Unreasonable IRS Auditors
One of the most common problems in IRS audits is when the auditor is unreasonable. This, unfortunately, is one of those problems where there’s not a perfect solution. You may simply have the unfortunate luck of being in the wrong place and at the wrong time with the wrong auditor. There are, however, steps you can take to address this possible issue.
Most IRS audit defense attorneys will agree that giving a good first impression is a must. Be respectful and polite when you first meet the examiner. No need to flash your wealth with labels or luxury goods – you don’t want to stand out in their eyes. Your clothing shouldn’t call attention to your wealth. Making small talk is also a good idea. It can lighten up the mood and the atmosphere.

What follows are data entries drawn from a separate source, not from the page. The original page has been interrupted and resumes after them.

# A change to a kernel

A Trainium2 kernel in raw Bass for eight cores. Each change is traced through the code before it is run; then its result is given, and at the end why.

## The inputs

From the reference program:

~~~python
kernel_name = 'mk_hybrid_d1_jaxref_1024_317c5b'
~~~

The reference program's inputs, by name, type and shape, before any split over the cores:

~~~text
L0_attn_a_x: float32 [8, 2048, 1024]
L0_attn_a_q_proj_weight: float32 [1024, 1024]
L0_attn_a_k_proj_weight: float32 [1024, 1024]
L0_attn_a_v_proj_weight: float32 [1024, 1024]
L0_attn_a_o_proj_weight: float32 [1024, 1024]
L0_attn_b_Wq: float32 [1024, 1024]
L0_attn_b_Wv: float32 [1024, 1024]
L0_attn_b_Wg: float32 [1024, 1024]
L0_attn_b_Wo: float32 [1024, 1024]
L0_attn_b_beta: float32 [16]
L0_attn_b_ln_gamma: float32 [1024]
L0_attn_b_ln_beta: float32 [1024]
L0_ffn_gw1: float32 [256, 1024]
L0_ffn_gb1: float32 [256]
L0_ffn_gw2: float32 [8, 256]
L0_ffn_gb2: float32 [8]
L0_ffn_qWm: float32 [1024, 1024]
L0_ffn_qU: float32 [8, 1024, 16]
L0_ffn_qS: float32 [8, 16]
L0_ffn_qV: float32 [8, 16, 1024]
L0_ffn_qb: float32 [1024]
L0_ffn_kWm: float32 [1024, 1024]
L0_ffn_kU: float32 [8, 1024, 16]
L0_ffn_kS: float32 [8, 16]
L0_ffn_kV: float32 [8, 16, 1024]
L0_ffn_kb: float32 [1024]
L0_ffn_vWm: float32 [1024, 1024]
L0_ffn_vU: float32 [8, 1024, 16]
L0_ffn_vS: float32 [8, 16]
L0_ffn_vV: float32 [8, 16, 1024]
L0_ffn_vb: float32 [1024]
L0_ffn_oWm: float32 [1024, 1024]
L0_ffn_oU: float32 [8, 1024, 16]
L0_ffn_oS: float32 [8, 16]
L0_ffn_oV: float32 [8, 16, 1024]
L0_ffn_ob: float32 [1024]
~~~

Unfortunately, sometimes taxpayers have to deal with difficult examiners. Some examiners can cross the line from ‘unreasonable’ to being downright rude or impolite. If this happens, you can politely call out their behavior. If this doesn’t work, you can request a new auditor by asking to see their manager.
Expanding The Scope of the Audit
IRS examiners are trained to go on fishing expeditions. This is generally fine so long as they stay within the scope of the audit. For example, if you’re being audited for your 2018 tax return, it’s expected that they’ll ask about deductions claimed for that year. However, if the audit notice mentioned only the 2018 tax return, and no other significant issues were revealed during your examination to expand the tax years under audit, the auditor shouldn’t be asking about evidence of your 2016 expenses. (See IRM 4.10.2.7.1 Scope of Examination for more information on the scope of examination).

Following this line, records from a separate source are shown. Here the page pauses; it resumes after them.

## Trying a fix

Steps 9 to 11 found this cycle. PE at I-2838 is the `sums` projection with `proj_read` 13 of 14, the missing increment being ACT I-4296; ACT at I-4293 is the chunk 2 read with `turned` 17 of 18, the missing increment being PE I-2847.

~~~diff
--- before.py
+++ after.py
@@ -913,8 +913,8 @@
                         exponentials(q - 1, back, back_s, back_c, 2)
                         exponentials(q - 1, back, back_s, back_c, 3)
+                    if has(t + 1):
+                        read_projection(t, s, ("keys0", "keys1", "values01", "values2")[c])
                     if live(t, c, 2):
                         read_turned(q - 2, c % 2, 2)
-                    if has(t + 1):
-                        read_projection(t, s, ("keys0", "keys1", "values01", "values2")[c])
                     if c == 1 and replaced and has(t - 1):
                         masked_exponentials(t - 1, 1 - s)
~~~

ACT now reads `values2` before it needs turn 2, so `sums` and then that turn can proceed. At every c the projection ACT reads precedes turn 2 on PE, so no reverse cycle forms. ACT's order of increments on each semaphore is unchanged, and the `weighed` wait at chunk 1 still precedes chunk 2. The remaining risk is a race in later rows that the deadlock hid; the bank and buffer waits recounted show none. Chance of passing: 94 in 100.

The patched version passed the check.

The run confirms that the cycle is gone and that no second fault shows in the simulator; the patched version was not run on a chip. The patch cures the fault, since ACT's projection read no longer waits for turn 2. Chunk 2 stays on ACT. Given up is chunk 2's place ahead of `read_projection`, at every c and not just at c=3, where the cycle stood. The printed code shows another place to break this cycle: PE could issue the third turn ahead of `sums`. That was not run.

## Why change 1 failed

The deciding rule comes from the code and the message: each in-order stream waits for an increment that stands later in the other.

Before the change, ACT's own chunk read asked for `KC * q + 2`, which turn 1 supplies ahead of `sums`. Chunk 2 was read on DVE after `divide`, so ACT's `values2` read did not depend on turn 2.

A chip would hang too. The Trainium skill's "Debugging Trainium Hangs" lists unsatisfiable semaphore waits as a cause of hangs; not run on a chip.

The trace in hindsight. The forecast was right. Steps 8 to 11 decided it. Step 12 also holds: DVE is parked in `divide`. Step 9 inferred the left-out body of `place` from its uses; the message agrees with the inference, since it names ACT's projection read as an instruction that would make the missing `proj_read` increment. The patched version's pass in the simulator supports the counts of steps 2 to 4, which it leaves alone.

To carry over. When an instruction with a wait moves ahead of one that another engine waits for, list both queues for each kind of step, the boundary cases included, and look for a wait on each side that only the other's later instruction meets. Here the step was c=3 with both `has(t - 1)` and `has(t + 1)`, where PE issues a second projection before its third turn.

The danger in allowing the IRS examiner to expand the scope of the audit is that it can increase your tax liability. You don’t want the IRS poking their nose into additional tax years. If the examiner is fishing, consider retaining an experienced tax attorney to represent you during your audit.

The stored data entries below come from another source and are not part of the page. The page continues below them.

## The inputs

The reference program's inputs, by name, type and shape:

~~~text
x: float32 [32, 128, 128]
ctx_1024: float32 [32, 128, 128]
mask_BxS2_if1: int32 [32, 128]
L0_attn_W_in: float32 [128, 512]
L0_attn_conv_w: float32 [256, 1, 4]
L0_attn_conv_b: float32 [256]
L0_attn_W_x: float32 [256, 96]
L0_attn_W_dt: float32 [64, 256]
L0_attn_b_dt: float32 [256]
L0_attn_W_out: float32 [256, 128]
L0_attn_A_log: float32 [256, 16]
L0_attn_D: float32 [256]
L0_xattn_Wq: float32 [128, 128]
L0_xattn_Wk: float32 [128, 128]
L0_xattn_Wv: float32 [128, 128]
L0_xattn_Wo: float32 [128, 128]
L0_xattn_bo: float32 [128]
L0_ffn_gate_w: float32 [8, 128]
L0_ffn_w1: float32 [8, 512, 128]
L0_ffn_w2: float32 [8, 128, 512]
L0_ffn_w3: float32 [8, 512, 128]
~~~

The IRS Auditor Interviews Other People
This problem can arise if you’re subject to a field audit. During a field audit involving a business, the examiner will want to talk to employees and possibly customers, especially if you run a cash-intensive business. They’re expected to be chatty to find out everything they can about your business’s overall financial picture. This interview of employees and customers may not be to your benefit. Even if you trust your employees, there’s still an off chance that they might provide compromising information. To address this problem, have the examiner come when you know the office will be deserted. Additionally, you can use the reason that allowing the examiner to come during business hours will interrupt your operations. Again, an audit defense attorney can best advise you on how to deal with a field audit of your business.
Assessment Without Notice
Phantom assessments are shocking and upsetting. This is the term used when you suddenly receive an assessment without receiving notice that you’re being audited. This happens because the IRS is legally mandated to send a notice to your last known address. However, the assessment may have been sent to your old address. If you don’t reply to the assessment, the IRS treats you as a no-show and proceeds with the audit anyway.
If you receive a phantom assessment, you can call either the IRS office that sent it or the Taxpayer Advocate Service and request an audit reconsideration.
Appeal The Assessment
Following the audit, the examiner may assess additional tax liability. Upon receiving notice of the assessment, the taxpayer has limited time to file an appeal. Of course, before filing an appeal, consult with tax counsel to evaluate the strength of your case. In some cases, appealing the results of your audit can save thousands of dollars, even considering the cost of legal representation.